Oh. I thought OOPSLA had values in the path language without full (Refl), but I was confused.

Let me try to focus my speculations on real problems then: Map Int <: GenMap Int and hereditary substitution.

A more interesting question, IMO, is how you would ever use the fact that Map Int <: GenMap Int, other than to show that Map Int T <: GenMap Int T, which is already covered by the current (T-..-<:) and (T-<:-..) rules.

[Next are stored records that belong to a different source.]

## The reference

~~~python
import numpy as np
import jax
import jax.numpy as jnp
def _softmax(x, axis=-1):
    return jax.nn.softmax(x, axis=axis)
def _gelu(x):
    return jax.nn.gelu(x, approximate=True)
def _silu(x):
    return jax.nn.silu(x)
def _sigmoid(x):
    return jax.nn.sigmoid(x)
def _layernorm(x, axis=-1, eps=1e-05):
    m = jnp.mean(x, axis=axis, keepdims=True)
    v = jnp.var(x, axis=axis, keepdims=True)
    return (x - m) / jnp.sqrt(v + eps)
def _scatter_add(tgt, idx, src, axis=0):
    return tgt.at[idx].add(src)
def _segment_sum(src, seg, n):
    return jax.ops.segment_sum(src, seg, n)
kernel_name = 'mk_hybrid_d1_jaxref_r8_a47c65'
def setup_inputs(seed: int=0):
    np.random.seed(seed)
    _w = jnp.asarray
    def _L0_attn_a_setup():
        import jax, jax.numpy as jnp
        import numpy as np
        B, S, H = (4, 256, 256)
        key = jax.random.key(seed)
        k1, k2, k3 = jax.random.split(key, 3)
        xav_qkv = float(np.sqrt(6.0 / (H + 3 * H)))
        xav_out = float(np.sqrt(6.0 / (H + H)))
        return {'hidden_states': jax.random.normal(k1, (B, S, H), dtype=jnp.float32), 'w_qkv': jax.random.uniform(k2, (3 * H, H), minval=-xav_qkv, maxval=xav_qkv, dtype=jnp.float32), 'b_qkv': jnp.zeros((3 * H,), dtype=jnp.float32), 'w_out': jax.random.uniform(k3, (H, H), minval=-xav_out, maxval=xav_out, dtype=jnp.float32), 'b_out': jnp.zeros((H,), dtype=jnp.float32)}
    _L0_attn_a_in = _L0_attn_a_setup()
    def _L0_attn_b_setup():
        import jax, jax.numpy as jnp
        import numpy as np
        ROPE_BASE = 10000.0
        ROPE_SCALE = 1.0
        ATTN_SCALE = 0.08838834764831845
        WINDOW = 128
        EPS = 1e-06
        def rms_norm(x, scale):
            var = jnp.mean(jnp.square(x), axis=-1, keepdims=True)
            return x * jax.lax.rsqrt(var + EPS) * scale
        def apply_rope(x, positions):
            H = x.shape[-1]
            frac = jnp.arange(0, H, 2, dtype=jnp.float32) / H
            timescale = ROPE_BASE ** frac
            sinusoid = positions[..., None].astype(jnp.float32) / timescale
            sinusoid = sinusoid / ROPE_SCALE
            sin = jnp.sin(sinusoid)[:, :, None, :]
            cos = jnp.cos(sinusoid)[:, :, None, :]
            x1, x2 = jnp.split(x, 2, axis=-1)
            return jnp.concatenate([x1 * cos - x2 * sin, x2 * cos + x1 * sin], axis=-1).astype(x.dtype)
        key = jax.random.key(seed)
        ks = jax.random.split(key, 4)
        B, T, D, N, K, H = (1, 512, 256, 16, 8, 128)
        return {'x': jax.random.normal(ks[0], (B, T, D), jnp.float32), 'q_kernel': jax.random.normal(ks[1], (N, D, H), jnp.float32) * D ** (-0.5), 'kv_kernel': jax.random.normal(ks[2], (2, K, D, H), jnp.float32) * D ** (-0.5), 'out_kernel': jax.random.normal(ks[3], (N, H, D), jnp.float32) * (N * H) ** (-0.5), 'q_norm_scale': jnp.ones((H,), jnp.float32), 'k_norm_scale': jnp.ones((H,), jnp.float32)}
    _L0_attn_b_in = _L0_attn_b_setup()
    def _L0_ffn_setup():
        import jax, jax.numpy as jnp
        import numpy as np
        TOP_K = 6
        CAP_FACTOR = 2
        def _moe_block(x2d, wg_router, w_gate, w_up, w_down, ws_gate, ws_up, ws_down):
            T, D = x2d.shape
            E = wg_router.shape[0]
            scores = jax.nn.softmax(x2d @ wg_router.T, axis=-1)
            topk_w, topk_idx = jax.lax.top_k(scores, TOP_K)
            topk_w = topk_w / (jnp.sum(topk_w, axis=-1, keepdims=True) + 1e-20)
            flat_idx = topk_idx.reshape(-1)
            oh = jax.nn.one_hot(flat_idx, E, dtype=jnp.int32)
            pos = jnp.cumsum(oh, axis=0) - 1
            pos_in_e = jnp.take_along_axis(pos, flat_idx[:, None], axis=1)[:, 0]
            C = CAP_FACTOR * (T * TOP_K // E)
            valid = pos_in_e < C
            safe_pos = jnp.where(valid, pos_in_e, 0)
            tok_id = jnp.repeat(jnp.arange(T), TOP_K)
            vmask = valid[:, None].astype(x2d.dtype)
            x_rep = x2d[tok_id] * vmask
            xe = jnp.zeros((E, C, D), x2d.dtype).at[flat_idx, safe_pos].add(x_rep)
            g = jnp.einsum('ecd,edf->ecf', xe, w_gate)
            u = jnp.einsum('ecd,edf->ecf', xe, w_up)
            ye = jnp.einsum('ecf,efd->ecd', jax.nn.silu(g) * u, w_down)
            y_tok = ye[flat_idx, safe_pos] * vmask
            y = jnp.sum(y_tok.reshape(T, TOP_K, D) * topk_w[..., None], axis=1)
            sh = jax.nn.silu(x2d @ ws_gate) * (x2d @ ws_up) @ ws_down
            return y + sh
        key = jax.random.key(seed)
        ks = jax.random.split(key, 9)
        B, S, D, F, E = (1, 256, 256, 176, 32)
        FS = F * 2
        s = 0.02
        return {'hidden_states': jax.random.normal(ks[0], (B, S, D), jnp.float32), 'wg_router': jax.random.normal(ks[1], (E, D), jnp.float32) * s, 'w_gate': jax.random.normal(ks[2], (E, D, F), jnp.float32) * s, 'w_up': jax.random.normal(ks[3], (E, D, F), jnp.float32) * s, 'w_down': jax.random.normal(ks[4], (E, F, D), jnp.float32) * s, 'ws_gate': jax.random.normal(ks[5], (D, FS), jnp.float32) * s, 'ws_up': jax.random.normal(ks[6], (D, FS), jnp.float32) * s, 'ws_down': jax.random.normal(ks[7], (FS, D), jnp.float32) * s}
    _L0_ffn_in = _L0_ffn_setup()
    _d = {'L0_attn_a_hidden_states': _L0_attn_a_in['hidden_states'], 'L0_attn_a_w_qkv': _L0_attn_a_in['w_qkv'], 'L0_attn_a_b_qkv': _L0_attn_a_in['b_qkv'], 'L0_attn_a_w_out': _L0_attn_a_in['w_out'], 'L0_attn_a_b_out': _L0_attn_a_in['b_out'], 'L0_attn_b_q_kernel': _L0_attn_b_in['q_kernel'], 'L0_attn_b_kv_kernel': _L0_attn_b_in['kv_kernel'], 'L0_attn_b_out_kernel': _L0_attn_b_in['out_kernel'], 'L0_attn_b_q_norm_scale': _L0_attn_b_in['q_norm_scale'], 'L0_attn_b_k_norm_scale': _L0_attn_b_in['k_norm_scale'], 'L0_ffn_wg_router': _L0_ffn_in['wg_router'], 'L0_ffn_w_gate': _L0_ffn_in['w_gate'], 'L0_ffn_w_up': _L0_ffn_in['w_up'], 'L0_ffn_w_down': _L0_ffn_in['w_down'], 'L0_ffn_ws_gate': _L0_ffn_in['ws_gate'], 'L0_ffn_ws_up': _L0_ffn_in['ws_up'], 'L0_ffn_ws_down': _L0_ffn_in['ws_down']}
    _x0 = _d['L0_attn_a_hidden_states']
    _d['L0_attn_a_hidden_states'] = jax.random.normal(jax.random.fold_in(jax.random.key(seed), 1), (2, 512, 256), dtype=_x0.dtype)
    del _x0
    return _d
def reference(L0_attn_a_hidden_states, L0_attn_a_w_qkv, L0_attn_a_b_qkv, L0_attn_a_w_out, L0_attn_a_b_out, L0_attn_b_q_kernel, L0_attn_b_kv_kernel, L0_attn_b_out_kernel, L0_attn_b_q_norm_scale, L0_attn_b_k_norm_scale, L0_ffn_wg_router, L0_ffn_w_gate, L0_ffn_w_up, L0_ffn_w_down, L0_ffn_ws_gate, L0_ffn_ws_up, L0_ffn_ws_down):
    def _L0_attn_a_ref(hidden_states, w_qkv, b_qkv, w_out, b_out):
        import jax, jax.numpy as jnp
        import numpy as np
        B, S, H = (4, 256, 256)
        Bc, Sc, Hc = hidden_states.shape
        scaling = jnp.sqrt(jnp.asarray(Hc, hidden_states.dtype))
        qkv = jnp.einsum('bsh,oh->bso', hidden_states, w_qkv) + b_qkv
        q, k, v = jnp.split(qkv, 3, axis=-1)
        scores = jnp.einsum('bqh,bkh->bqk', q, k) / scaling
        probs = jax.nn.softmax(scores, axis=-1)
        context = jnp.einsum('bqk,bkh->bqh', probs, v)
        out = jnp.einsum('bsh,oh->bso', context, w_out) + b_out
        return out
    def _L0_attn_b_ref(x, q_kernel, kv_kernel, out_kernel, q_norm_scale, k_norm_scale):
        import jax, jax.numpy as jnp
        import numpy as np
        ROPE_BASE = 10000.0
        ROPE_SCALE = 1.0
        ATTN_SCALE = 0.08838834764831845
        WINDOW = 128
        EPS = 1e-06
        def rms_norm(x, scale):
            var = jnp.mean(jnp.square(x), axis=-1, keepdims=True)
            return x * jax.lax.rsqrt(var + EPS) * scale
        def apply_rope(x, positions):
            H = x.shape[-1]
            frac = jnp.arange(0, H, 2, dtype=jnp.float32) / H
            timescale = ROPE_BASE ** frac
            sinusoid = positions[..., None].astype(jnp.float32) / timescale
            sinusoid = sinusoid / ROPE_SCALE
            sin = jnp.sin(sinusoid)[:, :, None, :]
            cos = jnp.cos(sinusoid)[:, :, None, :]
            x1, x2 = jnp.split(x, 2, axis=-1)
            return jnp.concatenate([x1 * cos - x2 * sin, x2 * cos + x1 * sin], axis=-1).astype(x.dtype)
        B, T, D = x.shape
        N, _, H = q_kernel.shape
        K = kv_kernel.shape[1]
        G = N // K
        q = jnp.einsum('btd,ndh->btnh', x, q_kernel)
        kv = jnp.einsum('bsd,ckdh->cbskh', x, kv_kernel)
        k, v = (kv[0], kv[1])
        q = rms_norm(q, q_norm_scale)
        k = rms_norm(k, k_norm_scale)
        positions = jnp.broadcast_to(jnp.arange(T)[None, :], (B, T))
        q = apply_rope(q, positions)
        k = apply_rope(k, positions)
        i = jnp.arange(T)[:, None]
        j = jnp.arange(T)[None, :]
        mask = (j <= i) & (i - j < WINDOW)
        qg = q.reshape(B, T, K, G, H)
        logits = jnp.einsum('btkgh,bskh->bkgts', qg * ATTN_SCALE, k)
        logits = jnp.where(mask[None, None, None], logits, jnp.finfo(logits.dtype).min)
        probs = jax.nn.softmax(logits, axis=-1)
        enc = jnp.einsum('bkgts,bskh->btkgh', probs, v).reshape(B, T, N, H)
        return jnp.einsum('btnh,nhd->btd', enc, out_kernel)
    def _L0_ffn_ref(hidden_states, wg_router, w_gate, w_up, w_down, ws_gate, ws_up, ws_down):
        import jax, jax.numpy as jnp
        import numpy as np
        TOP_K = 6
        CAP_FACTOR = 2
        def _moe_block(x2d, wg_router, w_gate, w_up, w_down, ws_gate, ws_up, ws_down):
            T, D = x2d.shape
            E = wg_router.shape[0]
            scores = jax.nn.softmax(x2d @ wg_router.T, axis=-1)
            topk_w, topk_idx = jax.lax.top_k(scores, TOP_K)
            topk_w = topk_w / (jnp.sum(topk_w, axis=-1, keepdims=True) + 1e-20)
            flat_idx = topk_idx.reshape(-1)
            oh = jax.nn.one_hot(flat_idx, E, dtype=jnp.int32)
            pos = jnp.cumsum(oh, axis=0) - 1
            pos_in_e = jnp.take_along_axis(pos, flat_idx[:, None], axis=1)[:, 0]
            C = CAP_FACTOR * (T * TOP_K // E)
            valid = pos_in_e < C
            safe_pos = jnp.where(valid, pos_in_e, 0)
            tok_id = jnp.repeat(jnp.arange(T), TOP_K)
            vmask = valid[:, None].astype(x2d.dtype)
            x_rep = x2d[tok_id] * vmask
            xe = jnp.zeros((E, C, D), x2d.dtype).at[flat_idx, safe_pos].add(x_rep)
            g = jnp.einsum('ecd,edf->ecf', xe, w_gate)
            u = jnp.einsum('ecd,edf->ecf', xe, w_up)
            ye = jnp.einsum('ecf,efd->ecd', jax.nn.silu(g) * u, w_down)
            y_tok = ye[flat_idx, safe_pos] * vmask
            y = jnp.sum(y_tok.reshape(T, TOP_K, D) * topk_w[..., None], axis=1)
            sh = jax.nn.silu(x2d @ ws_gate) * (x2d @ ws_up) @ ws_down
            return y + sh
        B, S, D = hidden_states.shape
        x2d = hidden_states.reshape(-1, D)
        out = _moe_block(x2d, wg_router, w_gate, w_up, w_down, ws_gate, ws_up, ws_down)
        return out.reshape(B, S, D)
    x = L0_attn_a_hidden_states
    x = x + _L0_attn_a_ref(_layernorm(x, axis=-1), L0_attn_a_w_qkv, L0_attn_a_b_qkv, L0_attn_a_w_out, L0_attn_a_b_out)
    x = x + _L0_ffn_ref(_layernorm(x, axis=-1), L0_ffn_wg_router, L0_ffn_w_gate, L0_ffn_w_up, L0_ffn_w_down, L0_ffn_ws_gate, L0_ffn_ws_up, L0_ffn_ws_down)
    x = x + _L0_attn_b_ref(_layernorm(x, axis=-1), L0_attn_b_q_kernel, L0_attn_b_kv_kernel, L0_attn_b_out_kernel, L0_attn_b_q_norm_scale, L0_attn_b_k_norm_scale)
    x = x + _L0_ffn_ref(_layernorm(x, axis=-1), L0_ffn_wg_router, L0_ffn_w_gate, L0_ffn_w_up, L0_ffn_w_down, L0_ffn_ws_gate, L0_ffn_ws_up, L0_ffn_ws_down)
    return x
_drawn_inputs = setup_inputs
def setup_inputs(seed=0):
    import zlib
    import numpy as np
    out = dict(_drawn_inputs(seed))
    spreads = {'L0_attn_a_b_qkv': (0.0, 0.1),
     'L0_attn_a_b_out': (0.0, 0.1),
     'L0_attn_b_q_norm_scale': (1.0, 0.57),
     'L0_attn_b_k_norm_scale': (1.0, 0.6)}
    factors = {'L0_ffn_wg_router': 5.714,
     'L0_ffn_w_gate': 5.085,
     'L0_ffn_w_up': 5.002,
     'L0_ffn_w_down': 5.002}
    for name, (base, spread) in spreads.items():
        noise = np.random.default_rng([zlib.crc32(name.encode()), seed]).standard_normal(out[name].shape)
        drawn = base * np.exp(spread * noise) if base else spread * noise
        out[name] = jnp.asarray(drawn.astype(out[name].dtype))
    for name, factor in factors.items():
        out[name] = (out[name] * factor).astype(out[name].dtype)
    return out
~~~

Well, what if I try to encode def f[K <: GenMap Int] = ...; f[Map Int]? In fact, it seems I currently won't need Map Int <: GenMap Int, but Map Int <: λ x :: *. GenMap Int x, and inspecting your subtyping rules suggests that's unprovable. No rule is applicable except transitivity (which defers the problem) or (T-<:-..) and (T-..-<:) (which don't apply at kind * -> *).
The reason is that encoding K <: GenMap Int requires an interval of non-* kind, which must be currently encoded using eta-expansion. However, type definitions (in f's argument) need not be eta-expanded. Maybe (D-{::}) should be modified and force eta-expanded definitions, like (apparently) Dotty seems to do internally? Or maybe the rules should just be extended to handle this case somehow—right now, it seems I can't even prove F <: λ x :: *. F x or viceversa.

BTW, an algorithmic for Map Int <: λ x. GenMap Int x might need kind-directed eta-expansion, which is sort-of obvious but I've never heard. I have seen eta-expansion for equivalence checking (ATTAPL Ch. 6), but not for subtyping (though it can arise the same way). Of course google disagrees and points me to https://www.researchgate.net/publication/221557946_Syntactic_Metatheory_of_Higher-Order_Subtyping (which also uses HSubst, though on types, and mentions the barrier below).

==

Though, maybe surprisingly, not to normalize type expressions but to "normalize" subtyping derivations. [...]

Of course, all of this hinges on there actually being a suitable termination measure for this edifice of mutually recursive normalization/admissibility proofs, but that's where I believe thinking in terms of hereditary substitution may help.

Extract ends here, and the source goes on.